Each of the unfunded commitments disclosed on page 67 in the Use of Proceeds section of the Amended Registration Statement (“unfunded commitments”) represents a contractual commitment of the Company to fund the unfunded portion of the Company’s commitment at the request of the applicable borrower.  Based on the Company’s underwriting experience, the Company believes it is probable that each of these unfunded commitments will be funded by the Company.  The amount of the Company’s commitment on its loans is an agreed upon term with its borrowers reflecting each parties’ expectation of the appropriate funding to occur pursuant to such loan and, as disclosed on page 67 in the Use of Proceeds section of the Amended Registration Statement, each of the borrowers is paying the Company an unused loan fee on its respective unfunded commitment.

Based on the Company’s underwriting experience and historical rate of converting approximately 90% of its fully-executed, non-binding term sheets, the Company believes it is probable that it will enter into binding definitive commitments for each of the fully-executed, non-binding term sheets disclosed on page 67 in the Use of Proceeds section of the Amended Registration Statement (the “term sheets”) and it will fund those term sheets, including the term sheet with the prospective borrower which has not yet paid the Company an expense deposit (the “Non-Deposit Tem Sheet”).  As previously disclosed to the Staff, these term sheets were executed by both parties after approximately two to three months of negotiations between the Company and the borrower, on average. The execution of the term sheets subjects both parties to the implied covenant of good faith to consummate the loans. Additionally, as binding terms of these term sheets, the borrowers have each entered into periods of exclusivity with the Company with respect to such proposed loans.  With respect to the Non-Deposit Term Sheet, the Company believes that the lack of an expense deposit should not yield a different conversion result for the Non-Deposit Term Sheet because of the expense reimbursement provisions in the Non-Deposit Term Sheet. One of the binding terms of the Non-Deposit Term Sheet is the prospective borrower’s obligation to reimburse the Company for the Company’s direct costs of its due diligence and underwriting process. The Company has commenced its diligence process for this term sheet and expects to submit for reimbursement of its direct costs in the next 30 days.

3


The Company agrees that for the loans that have not yet closed, if the carrying value of the loan is anticipated to exceed the 20% concentration threshold provided in SAB Topic 1I, the Company, to the extent required, will provide the financial disclosures within the required time period following consummation of the loan closing.

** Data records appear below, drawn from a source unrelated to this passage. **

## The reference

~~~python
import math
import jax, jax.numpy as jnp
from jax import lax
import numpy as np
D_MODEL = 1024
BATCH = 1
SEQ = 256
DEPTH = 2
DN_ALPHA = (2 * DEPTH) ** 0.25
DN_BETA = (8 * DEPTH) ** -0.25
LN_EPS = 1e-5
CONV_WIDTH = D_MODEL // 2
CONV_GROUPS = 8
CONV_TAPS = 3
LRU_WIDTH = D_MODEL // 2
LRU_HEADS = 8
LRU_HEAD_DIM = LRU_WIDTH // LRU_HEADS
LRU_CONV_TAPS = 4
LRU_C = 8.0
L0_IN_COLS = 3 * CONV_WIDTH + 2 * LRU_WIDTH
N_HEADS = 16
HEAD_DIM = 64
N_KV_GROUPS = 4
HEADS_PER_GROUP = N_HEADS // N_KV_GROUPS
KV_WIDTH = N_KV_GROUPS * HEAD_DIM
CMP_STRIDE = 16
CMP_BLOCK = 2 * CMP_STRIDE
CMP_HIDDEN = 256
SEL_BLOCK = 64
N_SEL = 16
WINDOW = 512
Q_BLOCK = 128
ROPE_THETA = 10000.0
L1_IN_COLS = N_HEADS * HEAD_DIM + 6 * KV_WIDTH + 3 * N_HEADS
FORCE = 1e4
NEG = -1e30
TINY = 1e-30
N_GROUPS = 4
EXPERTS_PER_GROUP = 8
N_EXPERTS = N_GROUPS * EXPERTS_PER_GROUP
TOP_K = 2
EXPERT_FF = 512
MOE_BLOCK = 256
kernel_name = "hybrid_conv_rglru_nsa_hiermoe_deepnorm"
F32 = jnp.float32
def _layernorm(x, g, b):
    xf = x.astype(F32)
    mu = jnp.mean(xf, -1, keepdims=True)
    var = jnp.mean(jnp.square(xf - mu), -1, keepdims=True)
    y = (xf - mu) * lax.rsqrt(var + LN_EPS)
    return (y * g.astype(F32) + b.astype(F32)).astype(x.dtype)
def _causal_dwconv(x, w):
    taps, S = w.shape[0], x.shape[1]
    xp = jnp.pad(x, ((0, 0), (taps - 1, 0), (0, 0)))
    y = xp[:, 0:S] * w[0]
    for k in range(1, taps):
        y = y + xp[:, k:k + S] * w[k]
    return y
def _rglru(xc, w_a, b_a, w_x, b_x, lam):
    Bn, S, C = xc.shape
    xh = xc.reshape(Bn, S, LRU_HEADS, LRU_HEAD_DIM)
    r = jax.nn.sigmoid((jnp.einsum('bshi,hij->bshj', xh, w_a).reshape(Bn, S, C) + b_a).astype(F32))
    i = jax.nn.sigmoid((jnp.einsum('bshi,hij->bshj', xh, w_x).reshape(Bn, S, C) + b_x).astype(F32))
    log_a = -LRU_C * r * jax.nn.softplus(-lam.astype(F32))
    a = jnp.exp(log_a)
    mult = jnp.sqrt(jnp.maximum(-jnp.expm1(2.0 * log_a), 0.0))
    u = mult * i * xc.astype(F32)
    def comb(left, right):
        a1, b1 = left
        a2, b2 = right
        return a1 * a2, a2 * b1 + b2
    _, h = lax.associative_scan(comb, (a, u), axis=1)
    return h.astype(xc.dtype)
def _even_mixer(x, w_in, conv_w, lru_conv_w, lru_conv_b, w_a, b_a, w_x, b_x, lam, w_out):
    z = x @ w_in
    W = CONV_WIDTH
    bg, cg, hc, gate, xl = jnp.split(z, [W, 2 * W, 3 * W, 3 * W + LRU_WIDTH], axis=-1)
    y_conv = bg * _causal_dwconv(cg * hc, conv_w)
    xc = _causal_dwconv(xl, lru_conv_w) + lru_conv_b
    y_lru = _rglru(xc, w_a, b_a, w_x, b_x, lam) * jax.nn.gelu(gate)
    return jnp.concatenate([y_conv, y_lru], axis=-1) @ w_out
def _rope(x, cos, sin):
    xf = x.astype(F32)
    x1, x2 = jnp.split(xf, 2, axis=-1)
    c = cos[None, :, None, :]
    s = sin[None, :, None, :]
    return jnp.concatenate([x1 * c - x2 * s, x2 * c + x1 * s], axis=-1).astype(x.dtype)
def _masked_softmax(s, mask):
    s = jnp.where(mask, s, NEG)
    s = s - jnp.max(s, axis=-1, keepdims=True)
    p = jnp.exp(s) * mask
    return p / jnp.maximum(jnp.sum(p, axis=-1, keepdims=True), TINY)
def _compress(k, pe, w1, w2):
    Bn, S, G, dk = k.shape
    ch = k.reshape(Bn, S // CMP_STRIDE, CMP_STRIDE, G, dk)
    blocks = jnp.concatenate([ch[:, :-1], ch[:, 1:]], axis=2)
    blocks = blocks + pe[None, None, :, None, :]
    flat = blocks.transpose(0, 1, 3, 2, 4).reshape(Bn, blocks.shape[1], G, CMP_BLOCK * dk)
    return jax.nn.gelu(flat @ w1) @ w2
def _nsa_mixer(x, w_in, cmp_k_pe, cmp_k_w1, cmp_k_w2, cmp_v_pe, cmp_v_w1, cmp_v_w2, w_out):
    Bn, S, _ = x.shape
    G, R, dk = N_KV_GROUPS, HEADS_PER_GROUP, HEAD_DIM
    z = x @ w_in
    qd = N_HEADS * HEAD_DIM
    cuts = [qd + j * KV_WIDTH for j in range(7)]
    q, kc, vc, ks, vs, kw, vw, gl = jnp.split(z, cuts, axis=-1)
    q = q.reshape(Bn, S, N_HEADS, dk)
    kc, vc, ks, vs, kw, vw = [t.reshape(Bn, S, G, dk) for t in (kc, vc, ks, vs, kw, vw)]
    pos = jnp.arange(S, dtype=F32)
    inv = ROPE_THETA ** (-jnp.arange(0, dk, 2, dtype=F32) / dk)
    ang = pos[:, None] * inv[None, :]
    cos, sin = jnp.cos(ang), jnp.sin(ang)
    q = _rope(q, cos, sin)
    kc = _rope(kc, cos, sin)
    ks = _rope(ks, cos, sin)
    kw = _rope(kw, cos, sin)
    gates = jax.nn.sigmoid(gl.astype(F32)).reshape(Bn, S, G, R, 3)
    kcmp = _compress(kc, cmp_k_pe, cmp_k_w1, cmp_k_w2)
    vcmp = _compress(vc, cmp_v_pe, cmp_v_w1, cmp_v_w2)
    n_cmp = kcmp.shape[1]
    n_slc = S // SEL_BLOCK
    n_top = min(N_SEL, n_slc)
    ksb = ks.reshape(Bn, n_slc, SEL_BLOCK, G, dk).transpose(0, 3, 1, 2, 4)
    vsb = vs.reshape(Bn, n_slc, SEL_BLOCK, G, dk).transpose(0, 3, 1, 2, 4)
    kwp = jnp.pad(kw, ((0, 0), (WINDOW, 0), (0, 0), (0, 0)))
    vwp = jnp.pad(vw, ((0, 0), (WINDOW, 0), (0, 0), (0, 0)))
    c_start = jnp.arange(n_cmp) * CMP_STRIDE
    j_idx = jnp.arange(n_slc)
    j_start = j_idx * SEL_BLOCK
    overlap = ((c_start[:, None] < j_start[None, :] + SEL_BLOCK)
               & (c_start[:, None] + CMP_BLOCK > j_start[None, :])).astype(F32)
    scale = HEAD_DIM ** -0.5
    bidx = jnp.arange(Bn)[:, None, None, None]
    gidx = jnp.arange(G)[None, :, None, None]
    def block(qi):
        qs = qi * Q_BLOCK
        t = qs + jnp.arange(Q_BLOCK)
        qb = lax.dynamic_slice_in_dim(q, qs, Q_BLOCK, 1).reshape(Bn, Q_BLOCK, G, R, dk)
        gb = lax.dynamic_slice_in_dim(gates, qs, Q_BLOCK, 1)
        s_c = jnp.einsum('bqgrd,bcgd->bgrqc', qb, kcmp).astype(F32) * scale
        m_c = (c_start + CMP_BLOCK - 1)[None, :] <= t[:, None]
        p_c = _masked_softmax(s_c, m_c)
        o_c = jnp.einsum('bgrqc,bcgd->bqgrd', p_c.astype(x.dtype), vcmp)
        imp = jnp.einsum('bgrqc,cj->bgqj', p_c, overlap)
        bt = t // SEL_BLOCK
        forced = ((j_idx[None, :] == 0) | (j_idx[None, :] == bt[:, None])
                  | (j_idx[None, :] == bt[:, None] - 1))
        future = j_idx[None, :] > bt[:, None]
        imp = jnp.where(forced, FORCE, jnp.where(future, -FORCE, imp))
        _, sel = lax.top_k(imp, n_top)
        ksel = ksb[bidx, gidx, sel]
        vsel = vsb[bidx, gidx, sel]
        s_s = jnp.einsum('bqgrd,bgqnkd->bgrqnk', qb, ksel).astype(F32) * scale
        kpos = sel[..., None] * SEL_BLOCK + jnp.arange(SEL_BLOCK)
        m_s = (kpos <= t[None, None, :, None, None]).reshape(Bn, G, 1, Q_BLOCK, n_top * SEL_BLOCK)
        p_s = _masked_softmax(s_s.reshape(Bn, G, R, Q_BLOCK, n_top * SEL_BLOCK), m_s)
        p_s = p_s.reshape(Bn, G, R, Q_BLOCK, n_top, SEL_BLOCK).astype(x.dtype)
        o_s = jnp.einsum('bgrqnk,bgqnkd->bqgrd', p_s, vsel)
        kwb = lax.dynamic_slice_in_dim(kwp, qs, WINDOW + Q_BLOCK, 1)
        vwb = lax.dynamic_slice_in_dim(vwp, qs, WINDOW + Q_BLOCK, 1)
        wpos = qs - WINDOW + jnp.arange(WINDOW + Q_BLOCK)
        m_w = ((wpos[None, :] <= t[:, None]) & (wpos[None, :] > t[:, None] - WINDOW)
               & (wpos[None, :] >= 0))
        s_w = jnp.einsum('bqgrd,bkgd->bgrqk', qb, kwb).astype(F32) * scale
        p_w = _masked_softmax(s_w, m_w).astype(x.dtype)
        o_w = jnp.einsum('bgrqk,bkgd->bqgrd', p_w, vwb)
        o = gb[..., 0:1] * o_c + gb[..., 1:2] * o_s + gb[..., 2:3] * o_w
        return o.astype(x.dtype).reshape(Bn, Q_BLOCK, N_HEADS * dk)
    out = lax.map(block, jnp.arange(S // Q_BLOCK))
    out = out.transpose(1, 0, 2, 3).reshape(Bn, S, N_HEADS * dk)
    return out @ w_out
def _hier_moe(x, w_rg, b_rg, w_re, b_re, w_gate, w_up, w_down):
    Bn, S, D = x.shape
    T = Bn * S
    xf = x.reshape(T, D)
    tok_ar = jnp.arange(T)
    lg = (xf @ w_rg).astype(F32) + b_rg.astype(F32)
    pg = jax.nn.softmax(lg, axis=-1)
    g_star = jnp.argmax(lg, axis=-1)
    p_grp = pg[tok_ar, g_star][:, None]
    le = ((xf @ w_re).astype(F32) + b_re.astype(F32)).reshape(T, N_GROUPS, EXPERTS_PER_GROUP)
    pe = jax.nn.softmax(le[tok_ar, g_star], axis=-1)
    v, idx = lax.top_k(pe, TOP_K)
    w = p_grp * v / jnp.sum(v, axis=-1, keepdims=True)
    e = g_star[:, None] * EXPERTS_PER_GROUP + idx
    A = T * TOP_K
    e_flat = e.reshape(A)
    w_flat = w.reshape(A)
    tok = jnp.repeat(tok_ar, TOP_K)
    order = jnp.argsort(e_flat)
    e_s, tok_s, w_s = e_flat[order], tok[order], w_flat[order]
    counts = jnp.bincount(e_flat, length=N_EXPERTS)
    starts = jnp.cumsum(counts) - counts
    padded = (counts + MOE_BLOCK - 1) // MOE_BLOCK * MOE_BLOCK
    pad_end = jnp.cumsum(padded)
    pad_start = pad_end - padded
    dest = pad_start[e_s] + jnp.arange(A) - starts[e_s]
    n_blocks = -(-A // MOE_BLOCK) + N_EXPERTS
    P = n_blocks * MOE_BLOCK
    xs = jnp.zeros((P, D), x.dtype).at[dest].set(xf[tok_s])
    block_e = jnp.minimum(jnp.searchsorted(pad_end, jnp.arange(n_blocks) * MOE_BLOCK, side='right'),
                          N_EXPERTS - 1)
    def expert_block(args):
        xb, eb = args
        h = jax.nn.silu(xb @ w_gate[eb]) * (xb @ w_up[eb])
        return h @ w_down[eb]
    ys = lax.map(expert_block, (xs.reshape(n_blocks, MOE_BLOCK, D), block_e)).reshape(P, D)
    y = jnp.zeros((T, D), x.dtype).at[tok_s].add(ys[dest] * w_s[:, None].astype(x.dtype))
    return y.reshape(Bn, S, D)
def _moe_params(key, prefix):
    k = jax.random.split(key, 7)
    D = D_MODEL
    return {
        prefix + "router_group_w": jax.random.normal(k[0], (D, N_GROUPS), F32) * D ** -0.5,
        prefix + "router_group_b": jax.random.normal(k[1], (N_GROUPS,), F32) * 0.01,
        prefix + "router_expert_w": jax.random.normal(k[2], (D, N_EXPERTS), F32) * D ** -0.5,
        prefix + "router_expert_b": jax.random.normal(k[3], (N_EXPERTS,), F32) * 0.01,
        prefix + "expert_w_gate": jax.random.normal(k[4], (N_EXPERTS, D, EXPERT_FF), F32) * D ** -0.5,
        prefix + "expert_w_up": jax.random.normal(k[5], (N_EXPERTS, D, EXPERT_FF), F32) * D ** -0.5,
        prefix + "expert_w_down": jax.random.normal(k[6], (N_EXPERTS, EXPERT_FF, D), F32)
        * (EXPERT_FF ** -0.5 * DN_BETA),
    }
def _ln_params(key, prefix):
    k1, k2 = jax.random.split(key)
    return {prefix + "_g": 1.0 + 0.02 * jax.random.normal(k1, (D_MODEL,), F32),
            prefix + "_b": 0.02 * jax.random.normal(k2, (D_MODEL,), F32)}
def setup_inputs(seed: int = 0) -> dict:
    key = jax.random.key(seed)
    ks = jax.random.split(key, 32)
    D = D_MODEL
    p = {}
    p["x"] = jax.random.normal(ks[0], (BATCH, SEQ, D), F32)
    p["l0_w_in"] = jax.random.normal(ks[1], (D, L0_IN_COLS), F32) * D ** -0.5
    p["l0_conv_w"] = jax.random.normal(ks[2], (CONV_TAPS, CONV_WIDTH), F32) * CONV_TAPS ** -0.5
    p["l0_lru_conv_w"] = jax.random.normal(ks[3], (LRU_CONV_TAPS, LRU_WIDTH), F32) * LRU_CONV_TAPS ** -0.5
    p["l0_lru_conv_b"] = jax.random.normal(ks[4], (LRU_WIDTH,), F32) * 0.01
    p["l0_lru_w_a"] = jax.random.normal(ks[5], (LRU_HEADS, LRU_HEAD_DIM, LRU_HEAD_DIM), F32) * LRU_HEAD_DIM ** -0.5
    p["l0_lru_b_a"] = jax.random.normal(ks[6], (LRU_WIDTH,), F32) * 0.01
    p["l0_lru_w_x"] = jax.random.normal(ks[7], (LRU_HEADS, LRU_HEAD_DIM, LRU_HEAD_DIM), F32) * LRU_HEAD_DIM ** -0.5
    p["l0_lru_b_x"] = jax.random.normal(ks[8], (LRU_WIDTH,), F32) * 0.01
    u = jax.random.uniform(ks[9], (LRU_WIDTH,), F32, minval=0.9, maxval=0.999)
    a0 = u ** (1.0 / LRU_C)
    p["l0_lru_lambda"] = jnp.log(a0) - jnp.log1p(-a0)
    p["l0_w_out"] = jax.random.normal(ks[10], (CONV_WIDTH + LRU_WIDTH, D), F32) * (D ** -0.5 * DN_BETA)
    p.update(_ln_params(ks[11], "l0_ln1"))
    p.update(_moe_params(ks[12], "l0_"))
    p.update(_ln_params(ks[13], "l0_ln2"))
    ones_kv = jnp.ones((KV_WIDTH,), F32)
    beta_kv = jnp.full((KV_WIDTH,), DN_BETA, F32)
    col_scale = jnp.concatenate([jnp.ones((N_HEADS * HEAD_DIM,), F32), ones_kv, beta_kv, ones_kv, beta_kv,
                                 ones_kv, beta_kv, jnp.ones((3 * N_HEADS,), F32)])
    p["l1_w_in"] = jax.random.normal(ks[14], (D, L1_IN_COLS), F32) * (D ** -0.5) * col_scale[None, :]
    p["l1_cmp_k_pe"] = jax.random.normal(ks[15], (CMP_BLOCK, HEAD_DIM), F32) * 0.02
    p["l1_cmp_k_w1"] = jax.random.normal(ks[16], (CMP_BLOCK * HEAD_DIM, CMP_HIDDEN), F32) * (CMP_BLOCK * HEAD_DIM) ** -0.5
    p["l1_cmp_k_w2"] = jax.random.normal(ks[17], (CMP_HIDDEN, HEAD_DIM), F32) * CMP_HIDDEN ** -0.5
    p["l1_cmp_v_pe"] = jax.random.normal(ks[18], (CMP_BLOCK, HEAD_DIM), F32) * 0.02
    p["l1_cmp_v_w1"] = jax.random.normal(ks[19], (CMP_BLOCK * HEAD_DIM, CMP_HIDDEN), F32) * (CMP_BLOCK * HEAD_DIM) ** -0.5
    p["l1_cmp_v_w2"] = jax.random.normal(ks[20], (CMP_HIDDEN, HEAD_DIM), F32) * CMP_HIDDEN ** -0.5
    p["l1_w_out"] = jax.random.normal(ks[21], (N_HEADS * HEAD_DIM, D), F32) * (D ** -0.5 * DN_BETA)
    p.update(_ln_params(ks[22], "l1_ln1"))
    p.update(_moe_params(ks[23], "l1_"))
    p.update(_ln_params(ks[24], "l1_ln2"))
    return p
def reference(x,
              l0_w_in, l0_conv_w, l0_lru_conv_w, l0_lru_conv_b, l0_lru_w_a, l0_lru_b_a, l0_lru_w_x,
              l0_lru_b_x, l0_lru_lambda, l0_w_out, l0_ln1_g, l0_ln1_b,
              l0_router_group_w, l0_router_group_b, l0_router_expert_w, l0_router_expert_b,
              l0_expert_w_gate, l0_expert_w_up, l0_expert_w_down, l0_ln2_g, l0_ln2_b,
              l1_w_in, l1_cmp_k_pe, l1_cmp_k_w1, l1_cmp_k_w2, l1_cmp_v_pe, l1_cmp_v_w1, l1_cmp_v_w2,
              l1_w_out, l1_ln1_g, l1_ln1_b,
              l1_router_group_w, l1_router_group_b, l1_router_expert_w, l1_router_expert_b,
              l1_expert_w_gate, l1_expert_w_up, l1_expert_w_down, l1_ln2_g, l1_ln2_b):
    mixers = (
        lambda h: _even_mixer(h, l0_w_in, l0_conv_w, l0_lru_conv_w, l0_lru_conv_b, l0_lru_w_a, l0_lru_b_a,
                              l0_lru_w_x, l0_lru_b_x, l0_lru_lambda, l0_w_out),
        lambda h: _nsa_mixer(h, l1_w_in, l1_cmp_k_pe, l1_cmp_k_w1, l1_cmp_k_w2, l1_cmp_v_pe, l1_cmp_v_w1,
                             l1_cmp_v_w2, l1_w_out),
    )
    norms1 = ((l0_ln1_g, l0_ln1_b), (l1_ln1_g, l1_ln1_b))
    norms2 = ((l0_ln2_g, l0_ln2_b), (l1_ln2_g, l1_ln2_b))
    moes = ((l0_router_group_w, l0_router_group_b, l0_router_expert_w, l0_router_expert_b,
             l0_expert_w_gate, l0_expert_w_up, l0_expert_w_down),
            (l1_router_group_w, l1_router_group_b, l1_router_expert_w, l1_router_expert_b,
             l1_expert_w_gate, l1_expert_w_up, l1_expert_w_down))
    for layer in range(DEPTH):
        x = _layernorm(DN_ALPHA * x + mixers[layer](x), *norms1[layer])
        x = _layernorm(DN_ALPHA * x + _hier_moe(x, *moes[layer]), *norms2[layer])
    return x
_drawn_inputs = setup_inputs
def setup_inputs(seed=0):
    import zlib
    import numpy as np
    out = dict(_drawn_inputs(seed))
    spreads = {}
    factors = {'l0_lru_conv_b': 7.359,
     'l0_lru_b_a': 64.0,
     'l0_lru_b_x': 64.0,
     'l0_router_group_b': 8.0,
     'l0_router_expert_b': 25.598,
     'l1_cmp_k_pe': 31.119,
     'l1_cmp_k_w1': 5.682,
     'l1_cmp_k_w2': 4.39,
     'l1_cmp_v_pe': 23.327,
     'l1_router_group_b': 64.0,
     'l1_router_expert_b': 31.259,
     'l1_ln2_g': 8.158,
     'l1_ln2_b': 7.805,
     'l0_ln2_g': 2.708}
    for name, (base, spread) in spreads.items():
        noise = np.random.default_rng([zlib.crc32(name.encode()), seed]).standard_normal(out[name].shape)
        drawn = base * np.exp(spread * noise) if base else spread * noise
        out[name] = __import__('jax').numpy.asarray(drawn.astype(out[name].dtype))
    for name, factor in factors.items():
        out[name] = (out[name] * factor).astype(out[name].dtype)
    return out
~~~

*                                        *                                         *

If you have any questions regarding the Amended Registration Statement, please contact Jeeho Lee by telephone at 212-326-2266 or via e-mail at jeeholee@omm.com or Randolph Yiap, by telephone at 213-430-7780 or via email at ryiap@omm.com, Thomas Geoffroy, the Chief Financial Officer of the Company, by telephone at 561-510-2390 or via email at tom@advancedflowercapital.com, or Brandon Hetzel, the Controller of the Company, at 561-510-2390 or via email at brandon@advancedflowercapital.com.

Very truly yours,
 
/s/ Jeeho Lee
 

Enclosures

cc:

Leonard M. Tannenbaum, Chief Executive Officer and Chairman, AFC Gamma, Inc.
Thomas Geoffroy, Chief Financial Officer and Treasurer, AFC Gamma, Inc.
Brandon Hetzel, Controller, AFC Gamma, Inc.
C. Brophy Christenson, Partner, O’Melveny & Myers LLP
Randolph Yiap, Associate, O’Melveny & Myers LLP
Christopher Bellini, Member, Cozen O’ Connor P.C.